*DISCLAIMER – In case you can’t tell by the title of this entry, it is going to be chock full of TMI and werid information you probably don’t care about. Don’t say I didn’t warn you!!!*
Today I went and got artificially inseminated. I think that is an improper term though. Its not really fake insemination, its just a weird way of doing getting the spermies up in the uterus. Its real though, or else it wouldn’t work.
The process was quick, easy, and painless, which is awesome!
I started my day earlier than I usually do, by like and hour and a half, because my husband always inaccurately gauges the time it will take to get somewhere. Usually this is in the opposite direction, thinking that a 30 minute drive will take like 15 minutes. I think this is left over from his teenage days of driving 100 mph everywhere he went. Anyways, we left at 6:45 to make it to his appointment at 8:30. Its about an hour drive, and as you would expect we were 45 minutes early. Luckily for me the parking lot had WiFi so I got out my service free smart phone and did some Facebooking, because I am that cool. Michael watched some TV on his phone. Technology…
We went in and Michael had his appointment. I felt so bad and embarrassed for him, but he was a trooper, even though they kinda seemed to stand outside the door waiting for him.
Then we got lost in Portland, found a McDonald’s (thank you GPS), Michael remembered he hates fast food breakfast, so we drove over to Shari’s. We spent less than $10 on breakfast a Shari’s which is pretty close to what we would have spent at McDonald’s, so I think thats pretty good since the food was way better.
My appointment was at 10 am. Usually I go back there by myself, but I thought that since we are hoping this makes a baby he should be there. Hypocritical I know, because I didn’t go to his appointment. I didn’t tell him that was why I thought he needed to come back there, I said it was cause I was nervous. Which was true, but only secondary. Then he showed us the sperm sample that was in a syringe and barely any, which I guess is normal. It was literally 0.4mL of liquid. He stuck the feeding tube (yes the catheter was a feeding tube, I don’t know why) through my cervix, which didn’t hurt at all, but felt weird because I could feel it a little in my abdomen. All of it took like 5 minutes or less. And most of that time was him running the speculum under warm water so as not to give me a heart attack from the cold metal. He said that my cervix was really nice or something, which was awesome because that means good timing, as your cervix is open at ovulation, and closed at other time. Apparently the procedure can really hurt if the timing is off, plus it would probably be less effective too.
Then he told us that the next test if we wanted to, would be a Progesterone test. Basically to make sure that if I do get pregnant I will be able to keep the baby. This is something that I have been worried about, because I spot ALOT before my periods. So I REALLY want to take this test. He said since I don’t have insurance (working on it, but its not going as quickly as we would hope, but don’t tell my grandma or anyone because I sort of told her (and other family members) that we both have insurance) it would probably be cheaper to do it there, for about $85, which is perfectly acceptable, except I just gave them all my money today. Plus its another drive to Portland which costs like $10 at LEAST plus a whole day of not working, so he said we could take it at Salem Hospital, or Santiam, but he didn’t seem impressed at ALL about the small hospital. I will definitely be taking the test at a hospital, because unlike the fertility clinic, they will bill me for the test later, meaning I can pay them after payday.
He had me lay down for 15 minutes, which I of course did, even though I have read in multiple books/websites that say that it does nothing except give you piece of mind since they sperm is inserted in your uterus and doesn’t fall out. Michael complained the whole time after I told him that, thinking that we should just leave since he was uncomfortable after watching the doctor violate me, and waiting wasn’t doing any good anyways. We waited the 15 minutes and then I got dressed and went and paid.

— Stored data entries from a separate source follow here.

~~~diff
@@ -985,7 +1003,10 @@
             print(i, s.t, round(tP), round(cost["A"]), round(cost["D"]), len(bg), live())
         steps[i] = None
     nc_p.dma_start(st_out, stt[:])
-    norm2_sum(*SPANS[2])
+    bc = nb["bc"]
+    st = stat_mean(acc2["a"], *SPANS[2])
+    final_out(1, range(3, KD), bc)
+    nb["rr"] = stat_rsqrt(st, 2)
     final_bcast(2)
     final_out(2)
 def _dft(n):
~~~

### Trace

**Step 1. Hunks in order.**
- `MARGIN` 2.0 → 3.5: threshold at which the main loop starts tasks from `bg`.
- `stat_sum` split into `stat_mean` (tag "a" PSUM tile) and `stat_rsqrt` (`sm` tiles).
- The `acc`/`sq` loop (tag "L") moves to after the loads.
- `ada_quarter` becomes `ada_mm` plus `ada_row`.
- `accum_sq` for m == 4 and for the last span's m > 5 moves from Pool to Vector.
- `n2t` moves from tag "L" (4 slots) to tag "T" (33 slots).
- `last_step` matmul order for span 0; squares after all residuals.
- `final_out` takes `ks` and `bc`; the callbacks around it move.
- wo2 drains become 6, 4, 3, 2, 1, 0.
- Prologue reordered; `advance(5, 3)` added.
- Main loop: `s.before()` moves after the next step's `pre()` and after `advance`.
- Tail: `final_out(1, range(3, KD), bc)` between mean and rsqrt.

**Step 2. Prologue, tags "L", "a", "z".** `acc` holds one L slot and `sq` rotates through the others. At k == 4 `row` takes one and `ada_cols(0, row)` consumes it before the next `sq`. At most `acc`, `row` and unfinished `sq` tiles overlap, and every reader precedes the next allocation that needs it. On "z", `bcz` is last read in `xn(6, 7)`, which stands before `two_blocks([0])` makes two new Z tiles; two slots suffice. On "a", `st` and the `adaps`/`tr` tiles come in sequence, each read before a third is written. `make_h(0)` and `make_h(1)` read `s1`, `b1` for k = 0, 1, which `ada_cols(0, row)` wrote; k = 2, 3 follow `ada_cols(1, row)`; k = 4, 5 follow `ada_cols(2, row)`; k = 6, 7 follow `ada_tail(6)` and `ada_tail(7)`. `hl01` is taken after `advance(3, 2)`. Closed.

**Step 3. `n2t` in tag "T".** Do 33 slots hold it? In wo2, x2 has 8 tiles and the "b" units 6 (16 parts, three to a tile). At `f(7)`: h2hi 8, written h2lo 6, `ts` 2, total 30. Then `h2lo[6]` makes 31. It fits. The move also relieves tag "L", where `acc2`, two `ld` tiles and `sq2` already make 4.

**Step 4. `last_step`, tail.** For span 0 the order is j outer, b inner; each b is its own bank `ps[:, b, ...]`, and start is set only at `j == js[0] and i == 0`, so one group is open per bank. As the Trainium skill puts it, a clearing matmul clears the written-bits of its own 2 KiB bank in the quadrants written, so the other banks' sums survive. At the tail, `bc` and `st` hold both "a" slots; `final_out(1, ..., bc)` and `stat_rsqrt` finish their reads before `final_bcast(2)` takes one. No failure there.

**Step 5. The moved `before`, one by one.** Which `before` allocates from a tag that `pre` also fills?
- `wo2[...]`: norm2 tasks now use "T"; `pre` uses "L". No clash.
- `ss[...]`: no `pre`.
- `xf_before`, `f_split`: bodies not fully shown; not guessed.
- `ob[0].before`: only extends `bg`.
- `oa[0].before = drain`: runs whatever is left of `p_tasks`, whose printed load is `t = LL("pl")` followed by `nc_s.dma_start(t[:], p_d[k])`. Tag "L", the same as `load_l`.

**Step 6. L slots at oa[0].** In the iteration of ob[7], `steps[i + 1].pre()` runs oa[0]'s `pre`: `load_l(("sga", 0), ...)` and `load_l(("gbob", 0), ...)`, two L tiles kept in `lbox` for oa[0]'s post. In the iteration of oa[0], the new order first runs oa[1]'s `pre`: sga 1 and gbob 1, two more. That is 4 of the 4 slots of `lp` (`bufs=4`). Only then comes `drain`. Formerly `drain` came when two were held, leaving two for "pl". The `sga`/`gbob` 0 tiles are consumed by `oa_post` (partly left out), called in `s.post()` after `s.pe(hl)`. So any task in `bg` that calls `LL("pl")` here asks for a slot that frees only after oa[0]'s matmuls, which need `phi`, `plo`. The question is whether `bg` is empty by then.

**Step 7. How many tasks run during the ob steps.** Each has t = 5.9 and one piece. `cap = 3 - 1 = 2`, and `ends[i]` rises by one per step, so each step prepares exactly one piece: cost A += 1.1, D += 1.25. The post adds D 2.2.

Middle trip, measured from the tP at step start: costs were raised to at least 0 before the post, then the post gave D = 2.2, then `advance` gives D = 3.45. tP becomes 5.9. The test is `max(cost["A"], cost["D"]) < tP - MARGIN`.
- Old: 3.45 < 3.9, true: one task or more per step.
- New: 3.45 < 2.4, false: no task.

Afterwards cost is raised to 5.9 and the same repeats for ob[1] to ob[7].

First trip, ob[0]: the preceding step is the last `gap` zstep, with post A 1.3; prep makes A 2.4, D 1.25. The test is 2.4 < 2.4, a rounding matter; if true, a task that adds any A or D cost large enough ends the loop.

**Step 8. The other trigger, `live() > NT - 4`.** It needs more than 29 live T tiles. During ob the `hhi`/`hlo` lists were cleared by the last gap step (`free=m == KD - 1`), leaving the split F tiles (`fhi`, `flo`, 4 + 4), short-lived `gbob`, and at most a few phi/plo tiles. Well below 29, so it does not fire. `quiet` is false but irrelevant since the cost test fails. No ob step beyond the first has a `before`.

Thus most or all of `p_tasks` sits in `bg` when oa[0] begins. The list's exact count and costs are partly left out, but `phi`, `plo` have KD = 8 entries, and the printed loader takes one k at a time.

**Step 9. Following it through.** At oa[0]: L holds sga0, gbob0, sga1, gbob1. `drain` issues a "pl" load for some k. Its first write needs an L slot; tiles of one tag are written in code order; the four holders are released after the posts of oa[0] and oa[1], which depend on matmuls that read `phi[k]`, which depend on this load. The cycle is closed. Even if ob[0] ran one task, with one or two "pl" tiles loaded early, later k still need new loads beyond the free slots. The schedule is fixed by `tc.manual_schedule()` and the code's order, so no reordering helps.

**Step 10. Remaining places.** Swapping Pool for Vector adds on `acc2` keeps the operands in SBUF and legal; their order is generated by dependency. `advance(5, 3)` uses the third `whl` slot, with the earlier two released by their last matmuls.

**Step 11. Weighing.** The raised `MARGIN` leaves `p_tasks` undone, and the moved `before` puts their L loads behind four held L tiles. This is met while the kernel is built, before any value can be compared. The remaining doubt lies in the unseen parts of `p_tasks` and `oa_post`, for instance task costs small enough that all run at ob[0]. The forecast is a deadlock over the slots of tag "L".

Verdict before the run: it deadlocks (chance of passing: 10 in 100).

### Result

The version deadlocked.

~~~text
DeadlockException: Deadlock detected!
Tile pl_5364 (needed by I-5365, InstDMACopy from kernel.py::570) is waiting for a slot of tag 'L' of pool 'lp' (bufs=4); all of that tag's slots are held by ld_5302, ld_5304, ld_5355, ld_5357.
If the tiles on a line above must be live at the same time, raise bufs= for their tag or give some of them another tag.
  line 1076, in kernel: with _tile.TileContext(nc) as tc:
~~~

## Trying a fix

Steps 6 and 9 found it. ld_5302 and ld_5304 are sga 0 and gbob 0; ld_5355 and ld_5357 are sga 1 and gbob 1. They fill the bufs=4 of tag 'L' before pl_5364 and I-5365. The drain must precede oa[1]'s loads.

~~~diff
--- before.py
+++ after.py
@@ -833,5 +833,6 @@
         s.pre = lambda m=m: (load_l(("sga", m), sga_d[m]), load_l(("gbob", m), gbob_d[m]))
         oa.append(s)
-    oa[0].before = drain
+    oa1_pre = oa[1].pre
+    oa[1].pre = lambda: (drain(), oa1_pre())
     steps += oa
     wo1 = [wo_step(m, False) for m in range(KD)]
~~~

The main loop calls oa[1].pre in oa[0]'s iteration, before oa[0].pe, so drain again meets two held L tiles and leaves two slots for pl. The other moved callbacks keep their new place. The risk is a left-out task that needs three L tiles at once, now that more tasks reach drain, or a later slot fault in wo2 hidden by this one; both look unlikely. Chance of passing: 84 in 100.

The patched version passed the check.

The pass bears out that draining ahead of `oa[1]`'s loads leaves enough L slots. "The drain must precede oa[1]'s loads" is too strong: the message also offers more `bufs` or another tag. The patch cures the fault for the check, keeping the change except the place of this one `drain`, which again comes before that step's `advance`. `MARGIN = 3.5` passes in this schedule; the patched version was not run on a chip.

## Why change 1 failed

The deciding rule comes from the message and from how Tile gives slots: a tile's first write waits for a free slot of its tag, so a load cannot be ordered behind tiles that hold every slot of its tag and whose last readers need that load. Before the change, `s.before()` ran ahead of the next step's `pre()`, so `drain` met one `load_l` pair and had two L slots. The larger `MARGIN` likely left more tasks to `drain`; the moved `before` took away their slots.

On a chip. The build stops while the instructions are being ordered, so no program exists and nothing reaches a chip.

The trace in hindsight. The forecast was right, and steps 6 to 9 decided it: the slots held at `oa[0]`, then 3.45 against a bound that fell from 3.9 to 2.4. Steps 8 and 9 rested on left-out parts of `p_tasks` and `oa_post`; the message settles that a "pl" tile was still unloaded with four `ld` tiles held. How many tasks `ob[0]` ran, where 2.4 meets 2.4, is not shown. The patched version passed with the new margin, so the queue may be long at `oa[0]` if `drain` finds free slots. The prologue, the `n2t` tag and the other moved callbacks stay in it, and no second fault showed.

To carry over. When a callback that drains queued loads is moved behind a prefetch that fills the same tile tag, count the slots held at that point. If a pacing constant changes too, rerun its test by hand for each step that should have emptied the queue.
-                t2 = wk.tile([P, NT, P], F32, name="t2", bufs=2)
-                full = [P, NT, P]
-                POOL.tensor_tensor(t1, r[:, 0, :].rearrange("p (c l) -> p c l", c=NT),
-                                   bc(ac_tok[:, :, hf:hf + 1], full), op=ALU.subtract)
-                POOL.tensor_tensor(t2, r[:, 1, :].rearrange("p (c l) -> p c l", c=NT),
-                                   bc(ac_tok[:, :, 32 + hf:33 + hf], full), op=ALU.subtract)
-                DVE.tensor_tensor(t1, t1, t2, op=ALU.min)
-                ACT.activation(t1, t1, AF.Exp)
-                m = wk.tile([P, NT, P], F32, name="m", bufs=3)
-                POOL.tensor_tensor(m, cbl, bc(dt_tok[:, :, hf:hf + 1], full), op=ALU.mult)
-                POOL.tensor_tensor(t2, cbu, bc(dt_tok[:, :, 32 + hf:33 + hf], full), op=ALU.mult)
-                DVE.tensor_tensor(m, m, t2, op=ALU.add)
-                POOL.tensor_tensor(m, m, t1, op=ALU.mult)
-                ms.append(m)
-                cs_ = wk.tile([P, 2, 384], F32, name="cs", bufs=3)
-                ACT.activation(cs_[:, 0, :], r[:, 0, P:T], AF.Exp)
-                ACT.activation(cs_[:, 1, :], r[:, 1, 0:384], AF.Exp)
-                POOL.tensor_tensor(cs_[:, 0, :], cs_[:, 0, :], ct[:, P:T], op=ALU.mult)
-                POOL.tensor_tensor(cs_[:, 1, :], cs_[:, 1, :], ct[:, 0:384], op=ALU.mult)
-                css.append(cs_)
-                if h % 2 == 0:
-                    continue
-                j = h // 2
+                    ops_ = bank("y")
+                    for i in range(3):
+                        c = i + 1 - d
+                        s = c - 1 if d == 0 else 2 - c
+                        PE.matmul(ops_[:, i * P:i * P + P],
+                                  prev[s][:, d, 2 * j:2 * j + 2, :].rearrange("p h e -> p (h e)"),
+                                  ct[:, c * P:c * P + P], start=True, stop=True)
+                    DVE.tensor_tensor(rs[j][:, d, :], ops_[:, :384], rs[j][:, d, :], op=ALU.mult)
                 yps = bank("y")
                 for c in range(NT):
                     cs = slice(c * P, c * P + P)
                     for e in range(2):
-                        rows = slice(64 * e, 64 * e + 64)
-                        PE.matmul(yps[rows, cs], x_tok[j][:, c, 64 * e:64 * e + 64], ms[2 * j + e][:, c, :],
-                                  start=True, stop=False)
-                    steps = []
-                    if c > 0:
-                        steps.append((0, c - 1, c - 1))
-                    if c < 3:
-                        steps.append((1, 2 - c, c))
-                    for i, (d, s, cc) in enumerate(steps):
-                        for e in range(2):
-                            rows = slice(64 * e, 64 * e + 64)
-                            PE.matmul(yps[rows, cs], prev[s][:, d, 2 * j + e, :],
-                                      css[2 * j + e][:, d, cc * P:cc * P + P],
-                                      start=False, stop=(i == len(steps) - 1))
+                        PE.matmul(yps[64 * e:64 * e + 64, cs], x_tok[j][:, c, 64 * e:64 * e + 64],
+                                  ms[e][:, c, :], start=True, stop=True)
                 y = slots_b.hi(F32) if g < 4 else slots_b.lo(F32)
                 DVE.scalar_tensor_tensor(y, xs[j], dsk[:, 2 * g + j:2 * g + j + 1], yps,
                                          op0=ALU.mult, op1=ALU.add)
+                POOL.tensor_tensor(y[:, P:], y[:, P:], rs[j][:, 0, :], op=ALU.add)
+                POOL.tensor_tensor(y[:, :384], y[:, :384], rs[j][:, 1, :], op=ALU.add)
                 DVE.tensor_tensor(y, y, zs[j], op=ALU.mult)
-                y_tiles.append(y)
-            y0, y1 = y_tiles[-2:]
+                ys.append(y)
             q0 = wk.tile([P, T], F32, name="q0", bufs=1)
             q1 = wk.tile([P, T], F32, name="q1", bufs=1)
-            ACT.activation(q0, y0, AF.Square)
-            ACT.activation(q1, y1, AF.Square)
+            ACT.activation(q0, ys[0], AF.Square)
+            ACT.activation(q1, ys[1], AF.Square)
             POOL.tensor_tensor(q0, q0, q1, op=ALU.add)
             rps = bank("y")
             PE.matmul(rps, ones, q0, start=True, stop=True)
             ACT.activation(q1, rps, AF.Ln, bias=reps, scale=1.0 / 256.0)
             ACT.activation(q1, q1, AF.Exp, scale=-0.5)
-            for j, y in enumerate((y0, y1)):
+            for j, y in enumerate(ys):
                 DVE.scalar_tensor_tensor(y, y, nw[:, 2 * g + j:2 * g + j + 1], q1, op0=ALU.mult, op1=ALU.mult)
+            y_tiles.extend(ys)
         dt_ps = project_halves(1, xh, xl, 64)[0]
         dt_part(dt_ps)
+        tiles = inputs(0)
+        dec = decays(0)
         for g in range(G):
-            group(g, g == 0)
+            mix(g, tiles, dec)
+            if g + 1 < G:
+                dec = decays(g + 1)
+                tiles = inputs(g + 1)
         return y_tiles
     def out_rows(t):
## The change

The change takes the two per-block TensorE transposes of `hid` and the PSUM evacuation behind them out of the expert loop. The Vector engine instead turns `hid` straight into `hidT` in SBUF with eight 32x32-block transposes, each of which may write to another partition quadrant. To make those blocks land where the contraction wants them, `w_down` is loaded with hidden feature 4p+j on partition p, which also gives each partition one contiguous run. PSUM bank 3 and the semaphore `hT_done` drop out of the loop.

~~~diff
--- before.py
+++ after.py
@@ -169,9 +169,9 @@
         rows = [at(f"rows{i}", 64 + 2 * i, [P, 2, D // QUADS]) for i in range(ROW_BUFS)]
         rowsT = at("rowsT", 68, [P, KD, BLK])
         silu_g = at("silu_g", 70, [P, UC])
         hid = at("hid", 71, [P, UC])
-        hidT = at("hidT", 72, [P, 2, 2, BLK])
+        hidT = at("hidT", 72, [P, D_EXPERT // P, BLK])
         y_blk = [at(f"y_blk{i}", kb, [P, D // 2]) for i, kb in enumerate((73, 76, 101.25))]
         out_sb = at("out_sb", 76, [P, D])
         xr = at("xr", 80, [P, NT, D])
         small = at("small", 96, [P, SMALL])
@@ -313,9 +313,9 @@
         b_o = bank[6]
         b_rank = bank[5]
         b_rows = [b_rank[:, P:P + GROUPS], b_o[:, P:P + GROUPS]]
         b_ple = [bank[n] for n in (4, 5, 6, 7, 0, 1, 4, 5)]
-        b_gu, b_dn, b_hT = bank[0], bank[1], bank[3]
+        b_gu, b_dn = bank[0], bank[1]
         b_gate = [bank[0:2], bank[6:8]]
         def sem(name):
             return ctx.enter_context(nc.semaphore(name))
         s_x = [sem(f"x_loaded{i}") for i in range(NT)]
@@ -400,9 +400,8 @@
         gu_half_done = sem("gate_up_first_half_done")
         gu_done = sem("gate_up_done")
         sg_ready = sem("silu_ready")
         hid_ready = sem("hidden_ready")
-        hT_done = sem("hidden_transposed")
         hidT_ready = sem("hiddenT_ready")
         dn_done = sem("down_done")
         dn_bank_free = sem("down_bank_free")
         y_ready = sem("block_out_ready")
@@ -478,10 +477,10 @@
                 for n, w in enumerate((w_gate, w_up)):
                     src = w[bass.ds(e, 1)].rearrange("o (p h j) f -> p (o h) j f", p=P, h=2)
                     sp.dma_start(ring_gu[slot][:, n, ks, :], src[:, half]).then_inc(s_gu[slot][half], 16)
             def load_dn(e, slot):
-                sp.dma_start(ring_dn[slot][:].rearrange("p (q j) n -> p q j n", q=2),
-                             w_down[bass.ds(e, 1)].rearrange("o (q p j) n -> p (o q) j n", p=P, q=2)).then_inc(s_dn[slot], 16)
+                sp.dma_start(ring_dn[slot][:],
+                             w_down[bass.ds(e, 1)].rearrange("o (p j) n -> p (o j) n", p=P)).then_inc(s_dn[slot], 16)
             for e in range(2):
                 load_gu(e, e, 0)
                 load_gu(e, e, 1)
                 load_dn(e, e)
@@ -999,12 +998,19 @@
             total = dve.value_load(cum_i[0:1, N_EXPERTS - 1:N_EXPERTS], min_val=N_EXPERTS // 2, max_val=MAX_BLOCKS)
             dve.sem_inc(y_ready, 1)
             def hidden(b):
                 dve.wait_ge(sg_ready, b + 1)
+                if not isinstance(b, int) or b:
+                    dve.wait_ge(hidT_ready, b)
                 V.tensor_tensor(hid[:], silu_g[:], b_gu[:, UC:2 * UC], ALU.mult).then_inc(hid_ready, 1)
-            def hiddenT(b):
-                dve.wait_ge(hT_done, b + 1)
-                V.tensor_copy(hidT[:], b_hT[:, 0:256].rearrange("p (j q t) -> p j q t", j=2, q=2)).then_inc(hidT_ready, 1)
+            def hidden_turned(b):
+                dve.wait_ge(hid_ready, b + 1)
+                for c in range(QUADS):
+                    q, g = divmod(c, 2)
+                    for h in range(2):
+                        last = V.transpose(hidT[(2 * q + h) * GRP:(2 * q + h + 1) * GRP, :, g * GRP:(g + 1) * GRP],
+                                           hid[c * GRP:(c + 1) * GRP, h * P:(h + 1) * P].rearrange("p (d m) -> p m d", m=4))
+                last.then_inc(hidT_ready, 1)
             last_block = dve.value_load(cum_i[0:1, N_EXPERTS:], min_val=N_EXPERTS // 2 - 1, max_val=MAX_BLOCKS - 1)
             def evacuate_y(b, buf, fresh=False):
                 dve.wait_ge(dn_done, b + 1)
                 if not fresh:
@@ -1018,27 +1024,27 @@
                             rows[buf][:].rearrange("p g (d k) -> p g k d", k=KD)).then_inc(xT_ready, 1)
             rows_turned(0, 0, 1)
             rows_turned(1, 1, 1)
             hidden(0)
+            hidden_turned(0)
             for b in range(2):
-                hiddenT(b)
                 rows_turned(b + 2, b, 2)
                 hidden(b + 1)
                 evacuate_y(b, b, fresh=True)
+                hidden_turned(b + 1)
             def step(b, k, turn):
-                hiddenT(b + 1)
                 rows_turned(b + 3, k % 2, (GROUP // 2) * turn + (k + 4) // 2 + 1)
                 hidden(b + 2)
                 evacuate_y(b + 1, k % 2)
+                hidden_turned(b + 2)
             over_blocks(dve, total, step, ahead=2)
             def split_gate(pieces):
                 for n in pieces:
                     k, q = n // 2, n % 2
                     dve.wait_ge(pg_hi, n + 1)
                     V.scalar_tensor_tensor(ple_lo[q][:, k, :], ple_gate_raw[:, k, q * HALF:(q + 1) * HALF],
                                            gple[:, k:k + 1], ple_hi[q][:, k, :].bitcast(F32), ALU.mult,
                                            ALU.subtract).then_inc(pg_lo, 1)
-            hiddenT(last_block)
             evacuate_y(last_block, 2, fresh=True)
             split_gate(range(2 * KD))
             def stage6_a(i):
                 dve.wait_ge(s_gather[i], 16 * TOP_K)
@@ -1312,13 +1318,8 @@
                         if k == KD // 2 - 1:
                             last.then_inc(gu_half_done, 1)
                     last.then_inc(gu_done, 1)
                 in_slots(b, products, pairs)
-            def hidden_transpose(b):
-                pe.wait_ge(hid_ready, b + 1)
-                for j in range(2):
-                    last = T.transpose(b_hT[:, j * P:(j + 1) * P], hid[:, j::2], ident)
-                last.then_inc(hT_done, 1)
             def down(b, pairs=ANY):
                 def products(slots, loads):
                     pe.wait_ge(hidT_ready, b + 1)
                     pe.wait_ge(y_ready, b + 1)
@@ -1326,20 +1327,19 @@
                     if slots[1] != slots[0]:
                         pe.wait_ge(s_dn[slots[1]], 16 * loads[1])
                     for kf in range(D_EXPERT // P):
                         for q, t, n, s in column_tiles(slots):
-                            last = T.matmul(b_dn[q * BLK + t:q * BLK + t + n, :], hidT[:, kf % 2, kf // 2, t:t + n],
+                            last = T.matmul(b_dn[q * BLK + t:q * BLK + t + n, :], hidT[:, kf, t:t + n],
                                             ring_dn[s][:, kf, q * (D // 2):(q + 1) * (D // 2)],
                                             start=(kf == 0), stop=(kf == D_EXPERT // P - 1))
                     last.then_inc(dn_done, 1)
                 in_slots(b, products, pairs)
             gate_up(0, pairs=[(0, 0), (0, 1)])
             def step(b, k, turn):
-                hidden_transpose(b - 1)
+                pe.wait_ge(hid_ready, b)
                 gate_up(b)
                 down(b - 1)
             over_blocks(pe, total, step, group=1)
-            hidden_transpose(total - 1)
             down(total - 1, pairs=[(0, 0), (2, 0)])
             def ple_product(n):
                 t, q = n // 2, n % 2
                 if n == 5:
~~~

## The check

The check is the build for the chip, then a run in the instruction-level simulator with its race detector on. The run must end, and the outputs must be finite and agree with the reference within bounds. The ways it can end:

I asked them about the sperm count because I am curious person, plus I like to have SOME knowledge about what is going on and was VERY surprised! Last time Michael had a semen analysis, the results pretty much sucked. 11 million total sperm. 60 million is average. This time it was 80 million!! Or so. I mean that was in a full mL so it was more like 38 million that were inserted in me. The lady that was working in the lab seemed pretty impressed. I was happy and worried. And a little sad. Happy for obvious reasons, worried because if his sperm count is really good then you would think we would get knocked up already. And sad because I liked it better when we were both broken. My misery loves company what can I say? But I am hoping that I just have hostile cervical mucus and that the IUI will work like a charm.
That’s it. I’m trying to keep my hopes down, because I don’t want to be disappointed more than I am any other month.
As far as my last post and my comment about God being involved in my baby-making journey, its more that I believe that God knows what is going to happen before it happens, so I don’t think my hopes/wishes or even prayers will change that. But I continue to try.